In the South, that was largely because of heavy construction putting downward pressure on rents. On the West Coast, supply numbers are lower but they’re still elevated at multi-decade highs in many metros at the same time demand has been tepid.
Across the country, there remained a clear correlation: Rents slow where supply goes.
Florida claimed six of the nation’s 10 largest rent cuts in 2023, primarily due to rapidly rising supply topping still-strong demand. Fort Myers/Cape Coral notched the deepest reduction at -7.9%, with change measured on a same-store basis and inclusive of concessions. Other Sunshine State markets cutting rents at least 4%: Sarasota/Bradenton, Daytona Beach, Jacksonville, Orlando and Palm Bay.
Outside Florida, rents fell 4-6% in Austin, Boise, Atlanta and Phoenix – all high-supply, high-demand markets.
On the West Coast, Portland recorded the deepest rent cut at -3.2%. Rents fell more modestly in most other large West Coast metros. Only Orange County (2.9%) and San Diego (0.6%) saw effective rents increase in 2023.
Rents Keep Growing in the Low-Supply Midwest and Northeast
Not coincidentally, rents continue to increase in low-supply markets. Of the nation’s 150 largest metros, 41 recorded rent increases of at least 3% in 2023. Of those 41, all but seven had supply expansion rates below the U.S. average.
Most of that growth in coming in the low-supply Midwest and Northeast. Of the 50 largest markets in those two combined regions, only two cut rents last year.
By market, Midland/Odessa – the ultimate boom/bust market – continued to lead the way with a 9.7% increase. Seven others topped 5%: Springfield, MA; Rochester, NY; Fargo, ND; Madison, WI; Buffalo, NY; Lexington, KY and Lincoln, NE.

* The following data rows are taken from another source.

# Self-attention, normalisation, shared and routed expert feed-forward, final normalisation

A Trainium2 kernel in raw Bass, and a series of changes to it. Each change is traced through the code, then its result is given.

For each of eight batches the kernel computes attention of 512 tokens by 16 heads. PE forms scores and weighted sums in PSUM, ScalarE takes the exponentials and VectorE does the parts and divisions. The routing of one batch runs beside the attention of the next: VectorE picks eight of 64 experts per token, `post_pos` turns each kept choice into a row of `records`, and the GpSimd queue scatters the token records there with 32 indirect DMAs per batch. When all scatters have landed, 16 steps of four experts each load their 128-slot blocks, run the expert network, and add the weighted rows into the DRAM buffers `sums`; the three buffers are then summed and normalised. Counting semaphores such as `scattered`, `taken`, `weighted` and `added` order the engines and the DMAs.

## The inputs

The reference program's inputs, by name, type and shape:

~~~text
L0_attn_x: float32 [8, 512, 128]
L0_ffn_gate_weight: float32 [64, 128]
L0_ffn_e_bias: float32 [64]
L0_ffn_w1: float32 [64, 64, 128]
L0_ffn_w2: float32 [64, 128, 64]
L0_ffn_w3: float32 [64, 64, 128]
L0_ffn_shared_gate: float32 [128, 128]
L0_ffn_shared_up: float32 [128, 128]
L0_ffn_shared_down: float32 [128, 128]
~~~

College towns continue to rank among the nation’s rent growth leaders, in part due to very little supply. Most colleges shut down on-campus operations during the 2020-2021 school year, which froze many construction projects at a time when apartment starts were booming in most of the country. And by the time those markets had rebounded, debt costs had jumped so much that construction in college towns never really took off in this cycle.